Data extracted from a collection

BEGIN

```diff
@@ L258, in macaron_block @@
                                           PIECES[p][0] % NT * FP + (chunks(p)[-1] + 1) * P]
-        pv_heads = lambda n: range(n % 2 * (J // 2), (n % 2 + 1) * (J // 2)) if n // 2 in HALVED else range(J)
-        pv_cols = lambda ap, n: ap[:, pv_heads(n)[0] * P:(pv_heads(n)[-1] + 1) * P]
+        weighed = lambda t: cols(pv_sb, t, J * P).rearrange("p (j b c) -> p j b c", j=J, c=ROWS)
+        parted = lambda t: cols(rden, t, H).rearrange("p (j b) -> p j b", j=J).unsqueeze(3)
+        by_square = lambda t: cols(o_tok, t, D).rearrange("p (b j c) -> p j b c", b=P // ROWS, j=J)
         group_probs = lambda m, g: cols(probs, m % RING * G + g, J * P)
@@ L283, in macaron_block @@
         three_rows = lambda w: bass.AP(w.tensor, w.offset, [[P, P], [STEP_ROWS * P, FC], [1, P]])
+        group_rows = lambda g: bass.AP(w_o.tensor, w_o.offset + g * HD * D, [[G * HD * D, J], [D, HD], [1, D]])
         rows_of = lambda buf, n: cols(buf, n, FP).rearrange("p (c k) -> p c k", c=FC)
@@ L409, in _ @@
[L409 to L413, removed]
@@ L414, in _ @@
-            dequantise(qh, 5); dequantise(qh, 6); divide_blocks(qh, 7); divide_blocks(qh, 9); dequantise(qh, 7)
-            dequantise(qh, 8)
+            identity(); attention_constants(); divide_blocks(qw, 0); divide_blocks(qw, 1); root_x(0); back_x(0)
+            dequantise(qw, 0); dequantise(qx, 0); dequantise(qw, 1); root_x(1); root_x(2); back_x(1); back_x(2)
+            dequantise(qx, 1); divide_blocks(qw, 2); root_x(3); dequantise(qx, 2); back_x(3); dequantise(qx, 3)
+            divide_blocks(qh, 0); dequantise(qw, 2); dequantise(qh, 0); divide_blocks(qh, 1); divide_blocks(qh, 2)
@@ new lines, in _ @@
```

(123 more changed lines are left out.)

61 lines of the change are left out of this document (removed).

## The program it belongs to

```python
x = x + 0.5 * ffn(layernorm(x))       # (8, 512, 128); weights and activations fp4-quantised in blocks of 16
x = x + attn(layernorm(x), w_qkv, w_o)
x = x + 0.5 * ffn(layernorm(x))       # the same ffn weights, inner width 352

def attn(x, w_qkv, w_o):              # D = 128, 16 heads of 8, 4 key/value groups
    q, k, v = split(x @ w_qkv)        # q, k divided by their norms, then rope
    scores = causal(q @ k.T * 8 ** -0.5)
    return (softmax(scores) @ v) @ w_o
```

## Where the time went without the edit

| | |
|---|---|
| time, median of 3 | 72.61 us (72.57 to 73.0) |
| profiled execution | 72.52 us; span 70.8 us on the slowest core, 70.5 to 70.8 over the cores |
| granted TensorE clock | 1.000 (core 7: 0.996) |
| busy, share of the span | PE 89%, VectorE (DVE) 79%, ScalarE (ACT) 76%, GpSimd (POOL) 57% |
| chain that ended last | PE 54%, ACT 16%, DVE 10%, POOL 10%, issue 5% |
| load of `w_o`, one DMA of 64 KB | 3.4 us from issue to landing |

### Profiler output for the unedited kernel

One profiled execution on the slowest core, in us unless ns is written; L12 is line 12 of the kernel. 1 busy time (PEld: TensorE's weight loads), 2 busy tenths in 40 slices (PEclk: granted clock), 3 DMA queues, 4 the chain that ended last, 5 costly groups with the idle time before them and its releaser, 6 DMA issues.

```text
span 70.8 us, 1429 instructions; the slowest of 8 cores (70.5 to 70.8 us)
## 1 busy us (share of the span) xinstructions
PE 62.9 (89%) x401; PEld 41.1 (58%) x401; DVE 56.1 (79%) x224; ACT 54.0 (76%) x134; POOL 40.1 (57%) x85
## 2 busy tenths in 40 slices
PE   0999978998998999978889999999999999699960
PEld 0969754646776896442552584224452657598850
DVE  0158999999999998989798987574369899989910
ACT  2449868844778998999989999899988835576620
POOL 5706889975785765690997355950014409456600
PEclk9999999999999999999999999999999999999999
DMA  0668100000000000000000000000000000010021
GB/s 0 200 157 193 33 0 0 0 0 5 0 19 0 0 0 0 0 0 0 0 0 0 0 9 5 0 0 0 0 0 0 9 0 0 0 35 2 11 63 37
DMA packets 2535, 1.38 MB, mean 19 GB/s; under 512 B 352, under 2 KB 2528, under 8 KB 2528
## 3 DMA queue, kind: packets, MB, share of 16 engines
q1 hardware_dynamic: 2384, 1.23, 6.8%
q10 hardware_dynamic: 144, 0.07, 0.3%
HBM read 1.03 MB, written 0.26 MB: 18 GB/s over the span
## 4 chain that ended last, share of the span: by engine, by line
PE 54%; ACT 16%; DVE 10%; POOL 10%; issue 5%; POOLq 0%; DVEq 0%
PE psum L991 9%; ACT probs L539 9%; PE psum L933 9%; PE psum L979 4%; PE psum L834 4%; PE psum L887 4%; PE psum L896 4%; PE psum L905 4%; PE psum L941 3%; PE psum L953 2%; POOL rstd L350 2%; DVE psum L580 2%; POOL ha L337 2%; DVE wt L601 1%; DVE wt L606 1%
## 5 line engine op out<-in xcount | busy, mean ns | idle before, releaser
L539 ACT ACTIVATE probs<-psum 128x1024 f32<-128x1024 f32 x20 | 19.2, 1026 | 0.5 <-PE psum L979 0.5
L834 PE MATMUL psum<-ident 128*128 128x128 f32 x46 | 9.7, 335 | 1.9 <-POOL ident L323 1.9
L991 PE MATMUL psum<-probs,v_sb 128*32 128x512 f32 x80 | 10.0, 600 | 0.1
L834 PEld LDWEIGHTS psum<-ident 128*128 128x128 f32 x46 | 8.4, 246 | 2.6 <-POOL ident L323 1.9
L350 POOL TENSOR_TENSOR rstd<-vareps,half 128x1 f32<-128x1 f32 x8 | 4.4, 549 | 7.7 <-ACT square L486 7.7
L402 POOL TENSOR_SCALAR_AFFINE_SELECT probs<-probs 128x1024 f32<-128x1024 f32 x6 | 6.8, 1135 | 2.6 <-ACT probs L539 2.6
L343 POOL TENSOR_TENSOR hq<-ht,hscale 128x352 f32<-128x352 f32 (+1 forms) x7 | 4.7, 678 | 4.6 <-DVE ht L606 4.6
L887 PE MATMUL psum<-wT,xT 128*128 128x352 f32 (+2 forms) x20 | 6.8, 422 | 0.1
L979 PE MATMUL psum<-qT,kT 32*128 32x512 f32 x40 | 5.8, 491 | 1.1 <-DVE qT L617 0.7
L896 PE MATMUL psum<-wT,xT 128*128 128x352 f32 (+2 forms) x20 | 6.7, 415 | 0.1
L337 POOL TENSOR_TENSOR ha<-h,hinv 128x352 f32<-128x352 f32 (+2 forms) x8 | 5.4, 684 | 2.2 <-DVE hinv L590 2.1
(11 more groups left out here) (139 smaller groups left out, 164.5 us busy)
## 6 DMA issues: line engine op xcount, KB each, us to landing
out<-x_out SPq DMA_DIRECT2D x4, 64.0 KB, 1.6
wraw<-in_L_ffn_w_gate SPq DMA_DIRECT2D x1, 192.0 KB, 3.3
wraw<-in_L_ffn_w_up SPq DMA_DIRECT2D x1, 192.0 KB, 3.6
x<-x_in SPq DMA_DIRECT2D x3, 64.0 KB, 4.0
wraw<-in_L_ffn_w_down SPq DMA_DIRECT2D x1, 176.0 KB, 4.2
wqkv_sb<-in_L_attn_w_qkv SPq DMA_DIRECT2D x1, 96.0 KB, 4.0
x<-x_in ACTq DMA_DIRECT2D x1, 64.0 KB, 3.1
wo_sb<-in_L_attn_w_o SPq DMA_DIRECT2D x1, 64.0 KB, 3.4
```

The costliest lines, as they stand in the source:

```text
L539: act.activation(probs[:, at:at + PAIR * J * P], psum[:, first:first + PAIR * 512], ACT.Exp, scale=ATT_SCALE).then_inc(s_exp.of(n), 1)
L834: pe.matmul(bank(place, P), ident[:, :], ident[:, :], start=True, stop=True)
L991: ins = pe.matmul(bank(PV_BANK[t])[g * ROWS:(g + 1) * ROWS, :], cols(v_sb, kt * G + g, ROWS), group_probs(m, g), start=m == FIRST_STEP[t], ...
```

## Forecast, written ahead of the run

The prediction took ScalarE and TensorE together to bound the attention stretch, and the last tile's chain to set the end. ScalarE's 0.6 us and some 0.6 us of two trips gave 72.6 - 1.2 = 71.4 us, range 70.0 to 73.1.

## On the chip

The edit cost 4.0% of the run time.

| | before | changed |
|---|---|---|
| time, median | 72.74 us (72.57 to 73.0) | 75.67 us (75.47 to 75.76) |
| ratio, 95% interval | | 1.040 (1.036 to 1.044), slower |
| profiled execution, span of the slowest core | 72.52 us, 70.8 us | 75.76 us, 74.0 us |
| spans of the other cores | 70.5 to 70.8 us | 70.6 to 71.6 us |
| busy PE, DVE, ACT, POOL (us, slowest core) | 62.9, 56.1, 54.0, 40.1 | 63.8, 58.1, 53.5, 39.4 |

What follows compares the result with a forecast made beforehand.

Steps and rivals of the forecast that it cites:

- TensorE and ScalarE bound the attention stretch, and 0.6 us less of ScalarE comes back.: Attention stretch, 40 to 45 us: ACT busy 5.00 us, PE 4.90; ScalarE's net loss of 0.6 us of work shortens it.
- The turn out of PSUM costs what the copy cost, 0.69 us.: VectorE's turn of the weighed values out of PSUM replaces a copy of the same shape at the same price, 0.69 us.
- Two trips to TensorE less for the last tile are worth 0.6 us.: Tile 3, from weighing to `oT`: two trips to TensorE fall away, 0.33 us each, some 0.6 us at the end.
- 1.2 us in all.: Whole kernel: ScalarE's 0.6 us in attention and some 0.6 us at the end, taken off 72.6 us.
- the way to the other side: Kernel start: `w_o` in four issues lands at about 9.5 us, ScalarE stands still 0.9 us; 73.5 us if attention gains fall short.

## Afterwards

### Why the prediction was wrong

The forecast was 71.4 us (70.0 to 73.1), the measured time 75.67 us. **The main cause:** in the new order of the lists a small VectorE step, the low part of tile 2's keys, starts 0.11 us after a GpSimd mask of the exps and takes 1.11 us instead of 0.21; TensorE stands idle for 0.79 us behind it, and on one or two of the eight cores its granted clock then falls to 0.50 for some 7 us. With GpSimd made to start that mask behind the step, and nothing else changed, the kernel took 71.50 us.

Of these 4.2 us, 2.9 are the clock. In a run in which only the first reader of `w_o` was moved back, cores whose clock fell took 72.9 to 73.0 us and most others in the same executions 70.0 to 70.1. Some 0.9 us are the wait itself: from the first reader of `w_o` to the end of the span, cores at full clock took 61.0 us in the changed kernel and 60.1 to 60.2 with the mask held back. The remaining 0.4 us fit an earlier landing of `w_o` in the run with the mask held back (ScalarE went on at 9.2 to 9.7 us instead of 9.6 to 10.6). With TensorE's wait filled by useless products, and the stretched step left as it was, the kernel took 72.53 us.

END

YOUR GOAL – Where a line of the data contains "weighed", copy that line.

WORKED SOLUTION –
+        weighed = lambda t: cols(pv_sb, t, J * P).rearrange("p (j b c) -> p j b c", j=J, c=ROWS)
- The turn out of PSUM costs what the copy cost, 0.69 us.: VectorE's turn of the weighed values out of PSUM replaces a copy of the same shape at the same price, 0.69 us.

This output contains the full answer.